Using the data below, show every line where the word "NBASE" occurs.

BEGIN RECORDS FOR THIS TASK

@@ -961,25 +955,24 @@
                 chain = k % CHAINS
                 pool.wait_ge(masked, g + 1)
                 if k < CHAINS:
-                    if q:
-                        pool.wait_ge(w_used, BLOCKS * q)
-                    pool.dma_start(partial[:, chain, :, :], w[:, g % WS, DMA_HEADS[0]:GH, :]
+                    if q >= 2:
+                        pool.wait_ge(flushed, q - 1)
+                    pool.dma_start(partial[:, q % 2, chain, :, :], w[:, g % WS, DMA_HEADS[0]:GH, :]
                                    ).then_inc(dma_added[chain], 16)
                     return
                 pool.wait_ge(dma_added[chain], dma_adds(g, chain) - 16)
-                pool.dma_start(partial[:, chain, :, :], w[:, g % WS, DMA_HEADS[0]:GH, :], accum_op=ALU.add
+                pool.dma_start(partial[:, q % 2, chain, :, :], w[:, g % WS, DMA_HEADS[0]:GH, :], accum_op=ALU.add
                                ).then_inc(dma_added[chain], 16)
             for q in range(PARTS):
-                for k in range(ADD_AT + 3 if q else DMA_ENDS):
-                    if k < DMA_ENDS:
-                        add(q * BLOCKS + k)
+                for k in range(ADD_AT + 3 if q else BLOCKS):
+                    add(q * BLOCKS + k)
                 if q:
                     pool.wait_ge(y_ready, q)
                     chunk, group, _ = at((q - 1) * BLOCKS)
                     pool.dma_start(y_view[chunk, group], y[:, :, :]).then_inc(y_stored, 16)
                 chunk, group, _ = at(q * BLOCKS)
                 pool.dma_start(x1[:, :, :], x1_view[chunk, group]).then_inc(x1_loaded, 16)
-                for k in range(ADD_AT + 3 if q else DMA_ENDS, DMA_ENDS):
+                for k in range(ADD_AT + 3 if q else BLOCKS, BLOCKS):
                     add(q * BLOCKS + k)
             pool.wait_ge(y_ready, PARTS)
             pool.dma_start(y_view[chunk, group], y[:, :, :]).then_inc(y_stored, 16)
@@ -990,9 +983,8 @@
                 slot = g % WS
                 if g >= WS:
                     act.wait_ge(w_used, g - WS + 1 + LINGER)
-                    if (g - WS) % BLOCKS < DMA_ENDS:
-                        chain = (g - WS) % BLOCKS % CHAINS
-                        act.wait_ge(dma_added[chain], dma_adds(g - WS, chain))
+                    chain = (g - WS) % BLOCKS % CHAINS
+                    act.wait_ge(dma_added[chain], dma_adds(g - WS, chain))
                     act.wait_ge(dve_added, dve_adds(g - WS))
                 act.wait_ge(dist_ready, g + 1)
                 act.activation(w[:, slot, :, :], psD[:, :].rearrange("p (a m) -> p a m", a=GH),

END RECORDS FOR THIS TASK
BEGIN RECORDS FOR THIS TASK

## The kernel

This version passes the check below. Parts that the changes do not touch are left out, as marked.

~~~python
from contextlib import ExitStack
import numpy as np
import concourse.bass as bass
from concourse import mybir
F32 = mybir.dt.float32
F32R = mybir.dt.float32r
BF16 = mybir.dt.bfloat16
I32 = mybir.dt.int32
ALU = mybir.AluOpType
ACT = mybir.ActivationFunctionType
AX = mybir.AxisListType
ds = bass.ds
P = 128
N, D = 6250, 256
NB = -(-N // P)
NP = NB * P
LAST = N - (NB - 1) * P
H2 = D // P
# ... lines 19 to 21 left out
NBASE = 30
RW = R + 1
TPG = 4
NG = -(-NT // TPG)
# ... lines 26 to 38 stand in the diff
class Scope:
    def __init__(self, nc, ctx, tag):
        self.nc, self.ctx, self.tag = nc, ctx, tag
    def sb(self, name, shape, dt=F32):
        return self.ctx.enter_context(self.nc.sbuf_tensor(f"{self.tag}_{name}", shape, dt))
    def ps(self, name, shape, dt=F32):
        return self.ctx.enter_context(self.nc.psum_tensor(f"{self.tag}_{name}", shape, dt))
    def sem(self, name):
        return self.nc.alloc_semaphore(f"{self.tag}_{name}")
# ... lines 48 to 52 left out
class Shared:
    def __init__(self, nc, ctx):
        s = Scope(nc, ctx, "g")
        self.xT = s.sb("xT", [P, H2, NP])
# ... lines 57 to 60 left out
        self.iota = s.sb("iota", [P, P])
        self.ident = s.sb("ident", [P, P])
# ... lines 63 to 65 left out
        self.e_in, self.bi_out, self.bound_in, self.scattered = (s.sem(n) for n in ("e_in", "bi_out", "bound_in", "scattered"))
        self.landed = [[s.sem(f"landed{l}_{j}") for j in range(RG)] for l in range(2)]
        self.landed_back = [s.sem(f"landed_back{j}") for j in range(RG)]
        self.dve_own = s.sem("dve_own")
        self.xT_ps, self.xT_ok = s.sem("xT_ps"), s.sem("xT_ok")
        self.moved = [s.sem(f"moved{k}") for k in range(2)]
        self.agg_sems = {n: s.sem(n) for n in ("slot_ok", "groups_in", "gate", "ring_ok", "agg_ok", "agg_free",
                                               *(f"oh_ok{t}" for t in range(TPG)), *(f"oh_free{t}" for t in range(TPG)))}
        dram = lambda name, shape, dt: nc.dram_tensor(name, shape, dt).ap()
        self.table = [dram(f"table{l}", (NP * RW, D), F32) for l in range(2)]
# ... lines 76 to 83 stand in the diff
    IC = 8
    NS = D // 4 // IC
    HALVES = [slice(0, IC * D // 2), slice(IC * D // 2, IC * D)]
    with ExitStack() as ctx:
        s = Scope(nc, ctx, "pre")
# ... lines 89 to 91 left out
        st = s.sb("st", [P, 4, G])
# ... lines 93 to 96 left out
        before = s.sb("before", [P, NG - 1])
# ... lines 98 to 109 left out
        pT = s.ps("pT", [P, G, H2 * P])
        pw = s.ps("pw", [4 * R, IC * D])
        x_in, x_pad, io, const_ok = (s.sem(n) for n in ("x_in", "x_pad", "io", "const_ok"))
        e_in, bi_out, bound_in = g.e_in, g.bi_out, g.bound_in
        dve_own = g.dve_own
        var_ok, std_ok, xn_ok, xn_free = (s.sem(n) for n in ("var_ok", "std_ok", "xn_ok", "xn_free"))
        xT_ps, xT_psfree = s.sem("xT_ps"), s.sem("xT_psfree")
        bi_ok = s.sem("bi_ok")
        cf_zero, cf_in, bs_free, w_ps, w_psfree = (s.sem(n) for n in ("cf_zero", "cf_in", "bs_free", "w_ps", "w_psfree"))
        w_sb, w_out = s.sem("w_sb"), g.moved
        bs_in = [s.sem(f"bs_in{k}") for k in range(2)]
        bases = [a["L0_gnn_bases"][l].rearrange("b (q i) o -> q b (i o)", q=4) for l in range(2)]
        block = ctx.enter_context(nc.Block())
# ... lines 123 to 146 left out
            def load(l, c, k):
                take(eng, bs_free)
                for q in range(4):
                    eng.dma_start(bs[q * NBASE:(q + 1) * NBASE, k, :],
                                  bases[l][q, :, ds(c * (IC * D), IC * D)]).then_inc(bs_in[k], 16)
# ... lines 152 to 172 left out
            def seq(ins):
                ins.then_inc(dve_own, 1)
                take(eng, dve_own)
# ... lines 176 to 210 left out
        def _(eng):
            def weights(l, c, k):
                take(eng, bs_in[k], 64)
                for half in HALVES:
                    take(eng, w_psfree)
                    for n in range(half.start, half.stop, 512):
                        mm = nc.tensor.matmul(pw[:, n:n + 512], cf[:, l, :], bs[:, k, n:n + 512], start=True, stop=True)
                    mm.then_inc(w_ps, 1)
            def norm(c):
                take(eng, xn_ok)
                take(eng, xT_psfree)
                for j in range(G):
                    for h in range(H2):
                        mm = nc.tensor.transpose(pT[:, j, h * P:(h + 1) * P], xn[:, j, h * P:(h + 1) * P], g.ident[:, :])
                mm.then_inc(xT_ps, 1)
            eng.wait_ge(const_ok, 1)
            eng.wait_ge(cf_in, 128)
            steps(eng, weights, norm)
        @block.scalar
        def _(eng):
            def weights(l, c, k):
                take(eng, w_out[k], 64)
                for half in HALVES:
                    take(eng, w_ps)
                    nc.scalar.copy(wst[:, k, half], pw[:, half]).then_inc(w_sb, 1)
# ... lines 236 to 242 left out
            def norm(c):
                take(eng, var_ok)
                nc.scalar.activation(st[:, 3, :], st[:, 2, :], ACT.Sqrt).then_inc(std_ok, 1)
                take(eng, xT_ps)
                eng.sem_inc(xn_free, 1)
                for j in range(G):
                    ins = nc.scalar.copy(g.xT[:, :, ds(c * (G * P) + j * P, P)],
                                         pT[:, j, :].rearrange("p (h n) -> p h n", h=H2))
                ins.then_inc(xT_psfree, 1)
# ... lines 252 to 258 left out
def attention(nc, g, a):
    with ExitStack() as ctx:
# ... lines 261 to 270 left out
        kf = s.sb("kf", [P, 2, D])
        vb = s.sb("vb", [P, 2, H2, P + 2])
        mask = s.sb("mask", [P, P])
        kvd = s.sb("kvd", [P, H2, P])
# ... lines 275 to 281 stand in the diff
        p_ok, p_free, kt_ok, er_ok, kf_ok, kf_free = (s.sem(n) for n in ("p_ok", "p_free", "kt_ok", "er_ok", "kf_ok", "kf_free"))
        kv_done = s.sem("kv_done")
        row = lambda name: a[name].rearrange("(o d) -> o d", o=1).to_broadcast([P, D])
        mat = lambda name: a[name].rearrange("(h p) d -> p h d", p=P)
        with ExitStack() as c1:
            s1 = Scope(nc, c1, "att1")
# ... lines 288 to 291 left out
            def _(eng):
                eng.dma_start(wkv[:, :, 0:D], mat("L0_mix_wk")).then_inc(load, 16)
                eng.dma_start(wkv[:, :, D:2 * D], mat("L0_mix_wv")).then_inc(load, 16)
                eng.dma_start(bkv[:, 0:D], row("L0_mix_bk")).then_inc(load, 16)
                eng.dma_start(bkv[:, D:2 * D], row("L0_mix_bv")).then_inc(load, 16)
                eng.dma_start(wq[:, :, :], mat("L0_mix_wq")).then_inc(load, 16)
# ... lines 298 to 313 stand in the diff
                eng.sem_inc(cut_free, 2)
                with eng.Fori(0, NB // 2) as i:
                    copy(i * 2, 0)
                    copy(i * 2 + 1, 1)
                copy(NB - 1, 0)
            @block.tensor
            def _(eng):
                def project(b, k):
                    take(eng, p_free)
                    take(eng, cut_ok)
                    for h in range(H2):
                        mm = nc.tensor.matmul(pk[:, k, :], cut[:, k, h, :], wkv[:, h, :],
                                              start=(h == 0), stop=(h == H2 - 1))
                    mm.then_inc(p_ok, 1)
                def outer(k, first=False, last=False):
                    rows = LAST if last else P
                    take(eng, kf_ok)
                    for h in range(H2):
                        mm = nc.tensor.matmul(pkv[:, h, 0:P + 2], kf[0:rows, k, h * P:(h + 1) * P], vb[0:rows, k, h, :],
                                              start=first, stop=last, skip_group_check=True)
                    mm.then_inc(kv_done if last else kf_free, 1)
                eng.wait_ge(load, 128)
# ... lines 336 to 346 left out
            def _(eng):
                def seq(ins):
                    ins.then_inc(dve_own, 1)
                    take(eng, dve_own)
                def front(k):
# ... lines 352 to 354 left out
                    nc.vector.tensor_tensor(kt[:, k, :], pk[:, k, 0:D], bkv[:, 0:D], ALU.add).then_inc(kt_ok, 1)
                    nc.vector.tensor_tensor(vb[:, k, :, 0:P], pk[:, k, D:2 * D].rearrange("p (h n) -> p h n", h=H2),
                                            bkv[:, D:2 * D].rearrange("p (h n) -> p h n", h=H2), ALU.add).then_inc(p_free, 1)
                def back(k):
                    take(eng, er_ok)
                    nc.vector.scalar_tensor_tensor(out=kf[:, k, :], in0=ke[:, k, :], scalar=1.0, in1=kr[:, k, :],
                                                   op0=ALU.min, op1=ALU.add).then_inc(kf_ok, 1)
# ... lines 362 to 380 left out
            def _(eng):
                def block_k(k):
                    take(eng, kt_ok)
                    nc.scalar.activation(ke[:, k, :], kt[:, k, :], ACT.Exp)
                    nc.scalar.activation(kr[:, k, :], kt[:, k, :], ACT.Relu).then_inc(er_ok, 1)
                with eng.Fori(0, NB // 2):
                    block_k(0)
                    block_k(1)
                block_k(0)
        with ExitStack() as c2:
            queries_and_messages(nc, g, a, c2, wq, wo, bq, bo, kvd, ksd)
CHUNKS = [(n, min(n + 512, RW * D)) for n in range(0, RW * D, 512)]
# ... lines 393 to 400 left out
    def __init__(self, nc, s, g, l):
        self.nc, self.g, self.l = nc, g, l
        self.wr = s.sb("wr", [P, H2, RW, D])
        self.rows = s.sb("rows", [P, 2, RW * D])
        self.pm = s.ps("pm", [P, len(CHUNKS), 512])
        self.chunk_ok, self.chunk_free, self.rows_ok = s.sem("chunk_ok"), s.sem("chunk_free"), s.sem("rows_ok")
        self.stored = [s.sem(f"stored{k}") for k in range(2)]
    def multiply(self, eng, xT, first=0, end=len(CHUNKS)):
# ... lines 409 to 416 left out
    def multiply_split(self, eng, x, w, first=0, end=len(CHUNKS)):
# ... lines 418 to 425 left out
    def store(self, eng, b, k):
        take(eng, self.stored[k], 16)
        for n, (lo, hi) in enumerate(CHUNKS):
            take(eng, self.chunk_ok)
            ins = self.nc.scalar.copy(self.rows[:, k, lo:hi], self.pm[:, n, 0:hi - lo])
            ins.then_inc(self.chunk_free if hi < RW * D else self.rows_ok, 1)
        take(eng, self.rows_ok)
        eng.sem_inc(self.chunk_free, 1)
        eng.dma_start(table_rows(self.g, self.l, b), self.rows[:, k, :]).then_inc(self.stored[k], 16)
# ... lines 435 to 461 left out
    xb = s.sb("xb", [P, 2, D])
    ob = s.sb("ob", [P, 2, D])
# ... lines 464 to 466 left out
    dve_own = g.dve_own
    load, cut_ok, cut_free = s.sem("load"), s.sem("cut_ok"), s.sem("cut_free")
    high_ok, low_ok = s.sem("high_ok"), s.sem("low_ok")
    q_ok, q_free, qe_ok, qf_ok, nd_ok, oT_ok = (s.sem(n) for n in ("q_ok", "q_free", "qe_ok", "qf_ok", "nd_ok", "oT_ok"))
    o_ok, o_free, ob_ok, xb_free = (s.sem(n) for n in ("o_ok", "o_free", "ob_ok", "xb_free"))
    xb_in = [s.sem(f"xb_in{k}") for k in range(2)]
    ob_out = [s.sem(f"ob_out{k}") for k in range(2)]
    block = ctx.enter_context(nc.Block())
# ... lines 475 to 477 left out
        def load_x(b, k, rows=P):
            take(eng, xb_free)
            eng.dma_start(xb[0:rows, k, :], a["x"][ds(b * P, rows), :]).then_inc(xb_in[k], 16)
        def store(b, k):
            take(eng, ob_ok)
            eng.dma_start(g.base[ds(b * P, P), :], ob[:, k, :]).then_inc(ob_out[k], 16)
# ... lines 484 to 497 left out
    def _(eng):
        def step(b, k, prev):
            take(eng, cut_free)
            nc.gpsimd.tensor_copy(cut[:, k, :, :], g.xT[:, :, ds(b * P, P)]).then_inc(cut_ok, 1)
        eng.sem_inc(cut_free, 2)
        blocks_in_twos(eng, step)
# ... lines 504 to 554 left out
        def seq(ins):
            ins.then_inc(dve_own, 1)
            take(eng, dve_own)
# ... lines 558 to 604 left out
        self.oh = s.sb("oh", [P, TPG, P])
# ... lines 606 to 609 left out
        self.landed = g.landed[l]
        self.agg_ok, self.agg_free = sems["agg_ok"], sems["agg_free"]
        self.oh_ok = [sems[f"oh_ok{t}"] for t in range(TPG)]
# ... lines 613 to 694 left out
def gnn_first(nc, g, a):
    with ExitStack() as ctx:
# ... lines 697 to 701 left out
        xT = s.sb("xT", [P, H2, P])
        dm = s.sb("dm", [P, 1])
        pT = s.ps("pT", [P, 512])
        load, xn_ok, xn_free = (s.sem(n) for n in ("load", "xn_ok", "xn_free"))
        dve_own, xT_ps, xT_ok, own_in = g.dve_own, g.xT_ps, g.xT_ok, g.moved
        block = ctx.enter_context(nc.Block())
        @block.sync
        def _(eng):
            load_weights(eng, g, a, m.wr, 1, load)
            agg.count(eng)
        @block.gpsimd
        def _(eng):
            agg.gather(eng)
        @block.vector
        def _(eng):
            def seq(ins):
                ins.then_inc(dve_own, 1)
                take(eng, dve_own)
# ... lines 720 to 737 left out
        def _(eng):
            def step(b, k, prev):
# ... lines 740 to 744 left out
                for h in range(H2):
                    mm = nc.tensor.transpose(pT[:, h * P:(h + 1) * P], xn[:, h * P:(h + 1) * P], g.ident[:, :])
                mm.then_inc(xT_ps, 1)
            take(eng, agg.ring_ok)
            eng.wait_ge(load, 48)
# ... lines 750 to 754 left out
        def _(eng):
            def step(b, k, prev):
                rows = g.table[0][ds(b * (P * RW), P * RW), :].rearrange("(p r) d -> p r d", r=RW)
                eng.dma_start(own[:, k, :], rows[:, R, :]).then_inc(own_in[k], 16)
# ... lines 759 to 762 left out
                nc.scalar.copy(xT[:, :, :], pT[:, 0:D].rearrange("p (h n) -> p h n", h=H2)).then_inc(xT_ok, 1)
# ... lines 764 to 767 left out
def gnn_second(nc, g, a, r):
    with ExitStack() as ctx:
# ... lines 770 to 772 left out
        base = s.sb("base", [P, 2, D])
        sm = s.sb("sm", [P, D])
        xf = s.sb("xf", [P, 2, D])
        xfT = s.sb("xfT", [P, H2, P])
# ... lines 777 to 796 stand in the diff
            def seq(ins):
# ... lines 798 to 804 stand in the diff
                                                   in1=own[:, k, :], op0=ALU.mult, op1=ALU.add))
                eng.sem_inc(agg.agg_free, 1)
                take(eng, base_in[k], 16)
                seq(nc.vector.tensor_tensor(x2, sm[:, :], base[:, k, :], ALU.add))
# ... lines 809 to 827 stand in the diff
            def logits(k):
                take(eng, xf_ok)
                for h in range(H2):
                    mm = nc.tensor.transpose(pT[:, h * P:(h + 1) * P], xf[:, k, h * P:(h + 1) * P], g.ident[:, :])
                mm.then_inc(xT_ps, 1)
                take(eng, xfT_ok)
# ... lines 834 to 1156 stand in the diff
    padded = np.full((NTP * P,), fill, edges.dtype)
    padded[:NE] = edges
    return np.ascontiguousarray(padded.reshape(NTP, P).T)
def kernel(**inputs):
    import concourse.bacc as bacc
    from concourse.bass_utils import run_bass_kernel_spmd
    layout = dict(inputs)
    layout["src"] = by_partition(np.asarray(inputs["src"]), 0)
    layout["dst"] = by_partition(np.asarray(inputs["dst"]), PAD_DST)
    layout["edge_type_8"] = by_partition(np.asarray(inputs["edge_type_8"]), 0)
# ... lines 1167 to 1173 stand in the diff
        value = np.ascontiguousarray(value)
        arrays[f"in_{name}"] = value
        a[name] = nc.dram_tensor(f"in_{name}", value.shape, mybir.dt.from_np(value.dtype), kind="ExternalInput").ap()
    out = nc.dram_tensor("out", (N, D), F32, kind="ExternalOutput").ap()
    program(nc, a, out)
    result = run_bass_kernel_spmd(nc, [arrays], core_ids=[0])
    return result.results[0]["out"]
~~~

END RECORDS FOR THIS TASK

• **TASK RESPONSE**:
NBASE = 30
                    eng.dma_start(bs[q * NBASE:(q + 1) * NBASE, k, :],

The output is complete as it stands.